Relative difficulty: EASY


THEME: THEMEWHAT IS THIS SHAPE IN THE MIDDLE OF THE PUZZLE?– Four theme answers spell out different things that might be represented by the Y-shaped black object in the
middle of the grid.

Word of the Day: WHATEVS (13A: “Oh, I don’t care”)
both the best answer in the puzzle and also my reaction to the puzzle when completed.
• • •

Well isn’t it your lucky day? A second guest blogger in a row! Morgan here; like Andrea yesterday, I’m a first-time guest blogger but long-time puzzle-solver and Rex-reader. I would say I solve the puzzle about 40% slower than Rex and I judge it about 30% less cantankerously. I thought I was covering last week’s Thursday, which I found to be a pretty decent example of the day. I had started writing up a lovely post for that day when Rex and I realized our wires had been crossed, so I volunteered to do today instead. Hoooooo boy, was that a mistake.

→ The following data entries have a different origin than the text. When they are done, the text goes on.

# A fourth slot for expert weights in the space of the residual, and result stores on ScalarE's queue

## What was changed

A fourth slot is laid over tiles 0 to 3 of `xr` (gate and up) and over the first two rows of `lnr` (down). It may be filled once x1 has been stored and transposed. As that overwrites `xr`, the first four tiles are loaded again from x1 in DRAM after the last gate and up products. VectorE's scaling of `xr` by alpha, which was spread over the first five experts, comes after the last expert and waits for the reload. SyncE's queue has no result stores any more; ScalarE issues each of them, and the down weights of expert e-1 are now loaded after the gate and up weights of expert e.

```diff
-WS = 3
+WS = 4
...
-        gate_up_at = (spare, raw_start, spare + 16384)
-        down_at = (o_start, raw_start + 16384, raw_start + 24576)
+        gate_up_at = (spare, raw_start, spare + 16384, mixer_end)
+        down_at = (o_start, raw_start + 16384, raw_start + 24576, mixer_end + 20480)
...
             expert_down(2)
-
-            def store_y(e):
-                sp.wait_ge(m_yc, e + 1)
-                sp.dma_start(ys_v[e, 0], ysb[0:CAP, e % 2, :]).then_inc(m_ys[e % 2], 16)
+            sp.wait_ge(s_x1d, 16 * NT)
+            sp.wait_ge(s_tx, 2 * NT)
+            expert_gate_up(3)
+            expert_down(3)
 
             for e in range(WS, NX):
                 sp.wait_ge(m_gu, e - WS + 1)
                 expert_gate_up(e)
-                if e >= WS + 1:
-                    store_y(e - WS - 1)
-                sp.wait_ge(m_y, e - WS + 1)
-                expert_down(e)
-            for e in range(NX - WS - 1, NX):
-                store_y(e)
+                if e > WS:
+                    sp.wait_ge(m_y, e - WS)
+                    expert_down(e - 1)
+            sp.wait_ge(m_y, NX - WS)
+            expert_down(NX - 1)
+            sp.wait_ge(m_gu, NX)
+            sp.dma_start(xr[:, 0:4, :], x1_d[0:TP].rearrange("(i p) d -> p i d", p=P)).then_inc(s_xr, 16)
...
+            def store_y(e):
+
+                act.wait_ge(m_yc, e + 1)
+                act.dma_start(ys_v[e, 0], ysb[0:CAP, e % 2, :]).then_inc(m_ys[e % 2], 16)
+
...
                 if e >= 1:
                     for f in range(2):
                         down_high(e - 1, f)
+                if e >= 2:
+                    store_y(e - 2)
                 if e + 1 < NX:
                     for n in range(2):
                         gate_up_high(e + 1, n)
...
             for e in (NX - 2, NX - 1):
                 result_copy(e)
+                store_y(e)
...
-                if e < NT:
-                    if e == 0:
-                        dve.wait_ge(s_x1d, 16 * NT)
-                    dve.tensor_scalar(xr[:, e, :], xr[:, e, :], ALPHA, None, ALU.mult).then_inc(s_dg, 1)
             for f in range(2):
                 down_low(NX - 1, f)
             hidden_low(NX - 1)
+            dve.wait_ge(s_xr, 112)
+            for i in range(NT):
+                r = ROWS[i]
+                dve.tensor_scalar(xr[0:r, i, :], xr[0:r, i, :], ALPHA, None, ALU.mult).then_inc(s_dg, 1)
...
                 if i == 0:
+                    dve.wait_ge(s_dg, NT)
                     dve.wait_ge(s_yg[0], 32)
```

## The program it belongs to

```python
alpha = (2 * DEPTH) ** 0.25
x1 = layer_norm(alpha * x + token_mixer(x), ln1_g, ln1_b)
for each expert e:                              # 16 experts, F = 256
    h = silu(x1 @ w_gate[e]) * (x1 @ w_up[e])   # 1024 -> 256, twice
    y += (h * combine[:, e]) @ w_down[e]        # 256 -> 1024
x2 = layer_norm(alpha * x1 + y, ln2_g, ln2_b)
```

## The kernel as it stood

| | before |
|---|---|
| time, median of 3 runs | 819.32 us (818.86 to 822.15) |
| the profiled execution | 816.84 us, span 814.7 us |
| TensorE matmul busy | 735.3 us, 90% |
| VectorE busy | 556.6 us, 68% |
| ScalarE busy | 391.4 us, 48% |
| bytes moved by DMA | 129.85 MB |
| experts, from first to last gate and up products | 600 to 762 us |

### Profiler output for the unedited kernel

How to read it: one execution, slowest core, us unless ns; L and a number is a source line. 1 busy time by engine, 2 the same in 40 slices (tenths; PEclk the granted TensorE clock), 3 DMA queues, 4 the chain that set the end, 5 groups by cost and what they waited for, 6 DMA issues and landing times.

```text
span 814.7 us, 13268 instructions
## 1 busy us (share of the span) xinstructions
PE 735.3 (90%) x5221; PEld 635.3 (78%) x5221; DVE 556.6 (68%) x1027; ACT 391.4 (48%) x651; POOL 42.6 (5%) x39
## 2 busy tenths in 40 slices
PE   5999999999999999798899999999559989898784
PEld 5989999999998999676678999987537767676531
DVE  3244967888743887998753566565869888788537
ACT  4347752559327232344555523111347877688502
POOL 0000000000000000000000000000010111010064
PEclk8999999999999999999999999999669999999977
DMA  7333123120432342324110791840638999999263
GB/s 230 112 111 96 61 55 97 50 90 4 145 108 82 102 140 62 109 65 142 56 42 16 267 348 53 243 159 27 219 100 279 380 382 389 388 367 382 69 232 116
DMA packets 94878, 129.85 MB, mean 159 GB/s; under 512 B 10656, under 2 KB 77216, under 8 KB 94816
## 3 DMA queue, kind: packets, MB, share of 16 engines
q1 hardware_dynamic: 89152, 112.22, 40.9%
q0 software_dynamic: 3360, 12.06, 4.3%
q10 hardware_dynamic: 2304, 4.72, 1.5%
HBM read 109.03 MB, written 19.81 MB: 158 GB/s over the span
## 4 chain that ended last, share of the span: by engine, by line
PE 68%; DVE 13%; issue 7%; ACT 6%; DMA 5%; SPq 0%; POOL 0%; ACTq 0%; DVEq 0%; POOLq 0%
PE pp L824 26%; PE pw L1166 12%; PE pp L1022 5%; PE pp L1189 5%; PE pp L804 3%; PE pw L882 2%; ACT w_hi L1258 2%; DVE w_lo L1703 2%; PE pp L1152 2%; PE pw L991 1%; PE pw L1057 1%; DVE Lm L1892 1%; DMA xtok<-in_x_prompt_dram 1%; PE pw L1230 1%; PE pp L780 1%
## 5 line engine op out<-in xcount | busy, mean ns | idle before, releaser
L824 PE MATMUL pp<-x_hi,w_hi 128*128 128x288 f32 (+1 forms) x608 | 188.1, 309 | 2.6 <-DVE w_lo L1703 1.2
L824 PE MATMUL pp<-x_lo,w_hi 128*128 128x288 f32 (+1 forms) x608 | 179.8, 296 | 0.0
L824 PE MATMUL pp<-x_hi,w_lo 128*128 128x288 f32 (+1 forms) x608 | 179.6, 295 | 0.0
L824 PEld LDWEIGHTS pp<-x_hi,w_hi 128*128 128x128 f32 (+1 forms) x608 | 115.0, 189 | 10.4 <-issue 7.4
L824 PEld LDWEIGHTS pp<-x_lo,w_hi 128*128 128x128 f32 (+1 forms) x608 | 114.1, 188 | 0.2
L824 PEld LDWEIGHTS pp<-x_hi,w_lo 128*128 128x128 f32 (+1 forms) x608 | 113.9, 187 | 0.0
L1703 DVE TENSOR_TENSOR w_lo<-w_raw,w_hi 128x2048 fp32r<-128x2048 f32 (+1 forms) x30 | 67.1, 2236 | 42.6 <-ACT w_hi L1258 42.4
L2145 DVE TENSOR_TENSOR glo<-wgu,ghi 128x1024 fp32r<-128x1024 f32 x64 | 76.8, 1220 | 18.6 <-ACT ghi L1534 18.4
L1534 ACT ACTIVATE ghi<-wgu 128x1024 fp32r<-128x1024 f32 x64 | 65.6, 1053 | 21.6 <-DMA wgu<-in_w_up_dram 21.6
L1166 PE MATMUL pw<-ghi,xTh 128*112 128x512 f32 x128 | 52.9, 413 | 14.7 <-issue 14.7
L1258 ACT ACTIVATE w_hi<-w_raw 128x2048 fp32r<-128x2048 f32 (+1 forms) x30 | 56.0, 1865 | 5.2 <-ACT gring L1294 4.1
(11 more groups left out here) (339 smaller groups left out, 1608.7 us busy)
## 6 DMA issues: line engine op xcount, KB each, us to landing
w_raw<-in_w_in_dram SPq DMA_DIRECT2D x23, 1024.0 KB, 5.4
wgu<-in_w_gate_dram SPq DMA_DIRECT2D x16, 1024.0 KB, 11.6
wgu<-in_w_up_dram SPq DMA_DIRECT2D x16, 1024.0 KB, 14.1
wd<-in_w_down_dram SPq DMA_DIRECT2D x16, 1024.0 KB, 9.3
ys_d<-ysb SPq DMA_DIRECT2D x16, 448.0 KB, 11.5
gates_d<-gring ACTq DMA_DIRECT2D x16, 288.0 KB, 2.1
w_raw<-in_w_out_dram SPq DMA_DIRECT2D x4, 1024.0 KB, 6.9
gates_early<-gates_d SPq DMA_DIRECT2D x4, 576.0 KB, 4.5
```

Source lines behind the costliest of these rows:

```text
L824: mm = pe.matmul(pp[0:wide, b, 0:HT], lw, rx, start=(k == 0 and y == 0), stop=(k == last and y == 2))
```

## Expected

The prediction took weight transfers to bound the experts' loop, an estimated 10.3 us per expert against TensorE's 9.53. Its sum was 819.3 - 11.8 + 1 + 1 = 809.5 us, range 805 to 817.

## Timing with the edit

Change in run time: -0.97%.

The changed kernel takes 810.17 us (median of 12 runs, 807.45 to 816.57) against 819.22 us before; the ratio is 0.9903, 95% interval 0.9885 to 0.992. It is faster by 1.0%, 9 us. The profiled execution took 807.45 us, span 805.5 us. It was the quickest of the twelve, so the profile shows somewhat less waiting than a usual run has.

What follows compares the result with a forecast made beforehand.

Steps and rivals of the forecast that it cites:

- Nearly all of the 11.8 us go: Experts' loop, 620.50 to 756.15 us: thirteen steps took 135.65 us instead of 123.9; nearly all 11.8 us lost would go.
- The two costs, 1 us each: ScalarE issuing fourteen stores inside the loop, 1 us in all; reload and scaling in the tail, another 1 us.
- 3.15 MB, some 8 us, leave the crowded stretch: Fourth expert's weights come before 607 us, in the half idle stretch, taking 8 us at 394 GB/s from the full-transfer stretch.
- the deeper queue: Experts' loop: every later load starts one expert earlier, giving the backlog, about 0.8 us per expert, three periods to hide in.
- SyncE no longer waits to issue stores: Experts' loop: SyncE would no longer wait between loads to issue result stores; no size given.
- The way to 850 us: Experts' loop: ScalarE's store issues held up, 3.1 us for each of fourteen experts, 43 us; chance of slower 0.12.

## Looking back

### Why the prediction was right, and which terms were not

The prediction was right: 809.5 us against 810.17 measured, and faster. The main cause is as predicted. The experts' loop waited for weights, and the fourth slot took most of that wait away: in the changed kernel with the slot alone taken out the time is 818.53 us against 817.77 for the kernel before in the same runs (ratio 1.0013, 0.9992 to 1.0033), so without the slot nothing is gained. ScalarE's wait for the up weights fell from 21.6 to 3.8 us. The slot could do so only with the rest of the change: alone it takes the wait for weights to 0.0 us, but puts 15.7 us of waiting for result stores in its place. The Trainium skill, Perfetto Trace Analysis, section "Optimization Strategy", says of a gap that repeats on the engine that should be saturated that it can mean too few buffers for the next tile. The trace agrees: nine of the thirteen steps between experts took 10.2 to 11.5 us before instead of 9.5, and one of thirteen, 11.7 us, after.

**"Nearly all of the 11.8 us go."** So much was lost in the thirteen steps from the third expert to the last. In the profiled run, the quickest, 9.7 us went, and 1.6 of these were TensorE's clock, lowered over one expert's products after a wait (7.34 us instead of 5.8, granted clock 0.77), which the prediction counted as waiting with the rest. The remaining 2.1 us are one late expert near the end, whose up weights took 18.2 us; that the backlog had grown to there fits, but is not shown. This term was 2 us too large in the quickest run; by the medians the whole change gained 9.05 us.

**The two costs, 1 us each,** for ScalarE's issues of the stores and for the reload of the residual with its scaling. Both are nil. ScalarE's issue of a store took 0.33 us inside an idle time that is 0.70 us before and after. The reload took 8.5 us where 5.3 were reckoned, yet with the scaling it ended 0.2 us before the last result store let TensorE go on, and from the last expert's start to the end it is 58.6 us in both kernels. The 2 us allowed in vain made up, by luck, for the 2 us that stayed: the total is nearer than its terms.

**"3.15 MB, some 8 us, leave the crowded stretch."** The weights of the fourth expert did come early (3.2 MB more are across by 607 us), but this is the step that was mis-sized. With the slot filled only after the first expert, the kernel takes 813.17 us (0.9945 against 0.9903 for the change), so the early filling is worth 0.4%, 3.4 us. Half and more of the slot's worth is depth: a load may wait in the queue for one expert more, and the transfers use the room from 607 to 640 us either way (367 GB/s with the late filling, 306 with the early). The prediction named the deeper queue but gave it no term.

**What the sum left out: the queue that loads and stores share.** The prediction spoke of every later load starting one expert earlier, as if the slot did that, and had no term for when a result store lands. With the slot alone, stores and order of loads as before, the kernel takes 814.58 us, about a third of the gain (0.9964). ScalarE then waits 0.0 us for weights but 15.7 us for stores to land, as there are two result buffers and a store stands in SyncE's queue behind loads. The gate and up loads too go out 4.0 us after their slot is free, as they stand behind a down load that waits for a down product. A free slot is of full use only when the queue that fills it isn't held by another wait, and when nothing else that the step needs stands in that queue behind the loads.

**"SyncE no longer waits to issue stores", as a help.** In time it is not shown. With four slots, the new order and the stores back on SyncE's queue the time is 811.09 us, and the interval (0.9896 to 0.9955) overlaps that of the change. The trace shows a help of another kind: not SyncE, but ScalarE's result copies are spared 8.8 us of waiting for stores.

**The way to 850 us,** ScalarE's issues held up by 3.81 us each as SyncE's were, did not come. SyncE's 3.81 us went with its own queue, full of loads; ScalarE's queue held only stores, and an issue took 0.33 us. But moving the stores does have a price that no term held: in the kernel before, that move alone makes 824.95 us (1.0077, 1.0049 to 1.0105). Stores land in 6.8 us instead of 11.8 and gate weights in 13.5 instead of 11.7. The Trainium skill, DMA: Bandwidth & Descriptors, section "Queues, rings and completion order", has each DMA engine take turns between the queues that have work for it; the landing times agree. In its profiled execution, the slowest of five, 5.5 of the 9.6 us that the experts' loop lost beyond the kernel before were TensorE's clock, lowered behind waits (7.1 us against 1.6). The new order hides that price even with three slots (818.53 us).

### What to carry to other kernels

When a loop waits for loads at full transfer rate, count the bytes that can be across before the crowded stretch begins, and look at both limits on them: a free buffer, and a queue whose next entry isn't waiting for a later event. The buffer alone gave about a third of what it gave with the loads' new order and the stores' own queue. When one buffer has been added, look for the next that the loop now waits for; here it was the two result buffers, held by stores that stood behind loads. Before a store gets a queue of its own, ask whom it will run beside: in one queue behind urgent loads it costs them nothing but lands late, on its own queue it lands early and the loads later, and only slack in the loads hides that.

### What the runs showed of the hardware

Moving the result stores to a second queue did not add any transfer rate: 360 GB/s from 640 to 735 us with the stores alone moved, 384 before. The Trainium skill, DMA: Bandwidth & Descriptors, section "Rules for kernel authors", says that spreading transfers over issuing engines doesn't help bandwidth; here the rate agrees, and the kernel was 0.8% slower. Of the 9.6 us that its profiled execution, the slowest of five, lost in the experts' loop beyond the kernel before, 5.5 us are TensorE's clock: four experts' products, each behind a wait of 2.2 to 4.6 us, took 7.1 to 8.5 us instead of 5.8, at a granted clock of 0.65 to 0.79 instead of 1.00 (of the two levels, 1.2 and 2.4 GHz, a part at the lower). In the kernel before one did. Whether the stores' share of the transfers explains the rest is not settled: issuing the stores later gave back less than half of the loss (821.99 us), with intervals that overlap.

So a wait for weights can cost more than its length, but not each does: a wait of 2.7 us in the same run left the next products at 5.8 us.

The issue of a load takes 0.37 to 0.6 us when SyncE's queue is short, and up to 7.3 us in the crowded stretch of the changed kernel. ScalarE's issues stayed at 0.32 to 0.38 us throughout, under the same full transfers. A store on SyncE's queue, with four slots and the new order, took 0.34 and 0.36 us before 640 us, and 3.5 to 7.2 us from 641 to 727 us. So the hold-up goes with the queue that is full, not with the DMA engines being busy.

I really did not enjoy this puzzle, but neither did it put up any resistance. From plunking down CAMARO (7A: Mustang alternative) to the final answer, INURN (38A: Prepare for entombment, say) took me just over 7.5 joyless minutes, a good 2-3 minutes short of my Thursday average these days. I don’t recall any point at which I paused for more than a handful of seconds because of a tough clue. I’d guess some people probably struggled in moving from section to section because the openings are pretty tight (moving from the north to the southeast was the toughest part for me), but other than that this feels closer to a Wednesday.


My first hint that I would not like this puzzle came with the first theme answer I got, THE LETTTER Y (28D: One more thing they might represent). I had THELE and figured it had to be THE LETTER something, so I put that down and waited until FLYINTO fell (65A: Reach  by air). I stopped and, looking at the shape in the center of the puzzle, actually said aloud (I think—you’d have to ask my husband) “Oh no.” That shape can also represent:
  • 14D: SLINGSHOT 
  • 15D: GOALPOSTS 
  • 26D: TUNINGFORK
That’s it? Four measly, bland theme answers covering 38 squares? Am I missing something? If not, no thank you.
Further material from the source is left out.